Among the entries, find the lines with the string "check" and report them.

____ Record set

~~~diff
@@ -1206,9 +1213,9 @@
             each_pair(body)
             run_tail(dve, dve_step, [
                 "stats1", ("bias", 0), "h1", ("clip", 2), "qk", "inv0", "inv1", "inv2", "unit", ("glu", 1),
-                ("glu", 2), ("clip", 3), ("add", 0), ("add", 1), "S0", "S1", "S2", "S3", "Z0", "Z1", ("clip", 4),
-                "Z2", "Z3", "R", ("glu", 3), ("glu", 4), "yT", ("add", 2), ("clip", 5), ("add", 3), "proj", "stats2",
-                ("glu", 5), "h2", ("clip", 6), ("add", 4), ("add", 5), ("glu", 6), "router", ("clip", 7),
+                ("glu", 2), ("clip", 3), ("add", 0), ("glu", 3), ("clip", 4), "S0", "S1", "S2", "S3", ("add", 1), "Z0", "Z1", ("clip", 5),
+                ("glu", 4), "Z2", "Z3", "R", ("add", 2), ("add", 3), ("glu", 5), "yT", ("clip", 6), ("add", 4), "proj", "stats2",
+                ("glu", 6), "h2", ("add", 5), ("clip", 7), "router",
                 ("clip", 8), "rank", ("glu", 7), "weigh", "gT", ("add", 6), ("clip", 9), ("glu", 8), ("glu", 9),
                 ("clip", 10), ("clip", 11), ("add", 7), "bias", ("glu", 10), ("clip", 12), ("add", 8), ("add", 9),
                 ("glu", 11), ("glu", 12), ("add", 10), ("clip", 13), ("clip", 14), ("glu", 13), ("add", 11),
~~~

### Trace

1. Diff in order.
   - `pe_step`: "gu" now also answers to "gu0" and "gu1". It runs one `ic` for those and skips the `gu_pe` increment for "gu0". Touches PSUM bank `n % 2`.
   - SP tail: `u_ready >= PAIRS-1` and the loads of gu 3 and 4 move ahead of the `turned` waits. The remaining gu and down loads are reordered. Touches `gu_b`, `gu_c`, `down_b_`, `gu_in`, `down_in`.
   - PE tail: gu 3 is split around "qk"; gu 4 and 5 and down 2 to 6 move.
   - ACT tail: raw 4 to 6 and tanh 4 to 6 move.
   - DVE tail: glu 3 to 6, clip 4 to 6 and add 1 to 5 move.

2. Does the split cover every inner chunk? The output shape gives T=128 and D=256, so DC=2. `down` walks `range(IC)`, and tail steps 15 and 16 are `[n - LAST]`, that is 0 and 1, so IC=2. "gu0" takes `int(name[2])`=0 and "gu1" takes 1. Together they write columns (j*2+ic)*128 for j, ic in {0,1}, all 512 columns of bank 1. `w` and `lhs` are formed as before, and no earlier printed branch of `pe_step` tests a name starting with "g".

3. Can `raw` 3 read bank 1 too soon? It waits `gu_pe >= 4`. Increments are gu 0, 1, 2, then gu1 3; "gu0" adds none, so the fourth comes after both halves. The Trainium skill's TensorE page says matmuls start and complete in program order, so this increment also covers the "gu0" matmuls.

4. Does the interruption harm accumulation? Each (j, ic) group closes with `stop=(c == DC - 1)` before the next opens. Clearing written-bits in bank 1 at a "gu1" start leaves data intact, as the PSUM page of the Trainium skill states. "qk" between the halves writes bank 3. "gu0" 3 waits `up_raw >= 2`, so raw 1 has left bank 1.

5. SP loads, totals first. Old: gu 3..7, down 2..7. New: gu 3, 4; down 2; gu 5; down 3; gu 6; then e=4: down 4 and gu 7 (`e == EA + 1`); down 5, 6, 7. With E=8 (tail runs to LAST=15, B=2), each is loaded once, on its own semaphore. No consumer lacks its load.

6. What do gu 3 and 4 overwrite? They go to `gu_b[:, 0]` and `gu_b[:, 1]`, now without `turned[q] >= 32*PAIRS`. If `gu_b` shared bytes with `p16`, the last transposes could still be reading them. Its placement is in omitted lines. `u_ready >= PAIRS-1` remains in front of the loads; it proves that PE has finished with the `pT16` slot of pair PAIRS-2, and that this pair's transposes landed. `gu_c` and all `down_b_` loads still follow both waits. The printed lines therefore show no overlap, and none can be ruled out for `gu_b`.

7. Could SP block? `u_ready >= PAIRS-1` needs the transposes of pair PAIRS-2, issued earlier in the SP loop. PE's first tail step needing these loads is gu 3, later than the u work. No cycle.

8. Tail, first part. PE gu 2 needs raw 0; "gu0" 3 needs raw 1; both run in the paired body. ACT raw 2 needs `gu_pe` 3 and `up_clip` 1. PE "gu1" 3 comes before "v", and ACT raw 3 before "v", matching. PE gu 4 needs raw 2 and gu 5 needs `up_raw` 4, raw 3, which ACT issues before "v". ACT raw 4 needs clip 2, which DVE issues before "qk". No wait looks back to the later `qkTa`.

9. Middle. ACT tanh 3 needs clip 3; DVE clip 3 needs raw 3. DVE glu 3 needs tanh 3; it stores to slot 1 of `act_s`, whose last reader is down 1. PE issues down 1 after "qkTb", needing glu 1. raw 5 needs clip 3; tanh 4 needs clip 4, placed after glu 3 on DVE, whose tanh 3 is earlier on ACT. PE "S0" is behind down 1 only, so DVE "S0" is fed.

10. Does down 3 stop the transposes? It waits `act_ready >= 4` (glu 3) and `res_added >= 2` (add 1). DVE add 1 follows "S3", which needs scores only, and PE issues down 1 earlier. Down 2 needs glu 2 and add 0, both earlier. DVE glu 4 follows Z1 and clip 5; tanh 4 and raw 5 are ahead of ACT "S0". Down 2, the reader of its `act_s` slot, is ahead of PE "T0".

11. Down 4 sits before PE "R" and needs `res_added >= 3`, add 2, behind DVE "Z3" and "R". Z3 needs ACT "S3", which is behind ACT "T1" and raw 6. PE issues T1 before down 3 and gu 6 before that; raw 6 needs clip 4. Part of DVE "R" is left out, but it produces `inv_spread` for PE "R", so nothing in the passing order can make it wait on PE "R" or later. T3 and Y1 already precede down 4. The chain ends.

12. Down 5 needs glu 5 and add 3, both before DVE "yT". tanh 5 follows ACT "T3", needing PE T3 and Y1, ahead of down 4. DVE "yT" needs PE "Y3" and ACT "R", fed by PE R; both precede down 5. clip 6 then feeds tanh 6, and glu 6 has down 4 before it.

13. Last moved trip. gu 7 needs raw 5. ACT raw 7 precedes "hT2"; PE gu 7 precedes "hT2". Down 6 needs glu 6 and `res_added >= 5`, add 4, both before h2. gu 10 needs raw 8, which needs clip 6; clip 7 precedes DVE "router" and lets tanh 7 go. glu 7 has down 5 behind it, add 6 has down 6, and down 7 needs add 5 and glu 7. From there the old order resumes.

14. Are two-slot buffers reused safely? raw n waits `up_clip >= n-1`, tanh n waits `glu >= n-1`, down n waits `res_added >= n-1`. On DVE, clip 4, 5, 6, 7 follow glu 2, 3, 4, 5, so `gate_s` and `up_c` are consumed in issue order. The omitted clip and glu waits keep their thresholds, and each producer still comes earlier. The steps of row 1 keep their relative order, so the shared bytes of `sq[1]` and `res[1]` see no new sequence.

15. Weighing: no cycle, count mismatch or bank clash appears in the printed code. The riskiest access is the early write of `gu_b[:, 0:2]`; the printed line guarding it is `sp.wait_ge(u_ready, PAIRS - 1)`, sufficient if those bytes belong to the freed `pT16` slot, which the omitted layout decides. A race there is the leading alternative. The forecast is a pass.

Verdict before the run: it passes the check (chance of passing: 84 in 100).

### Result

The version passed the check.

________

* _Solution_
Verdict before the run: it passes the check (chance of passing: 84 in 100).
The version passed the check.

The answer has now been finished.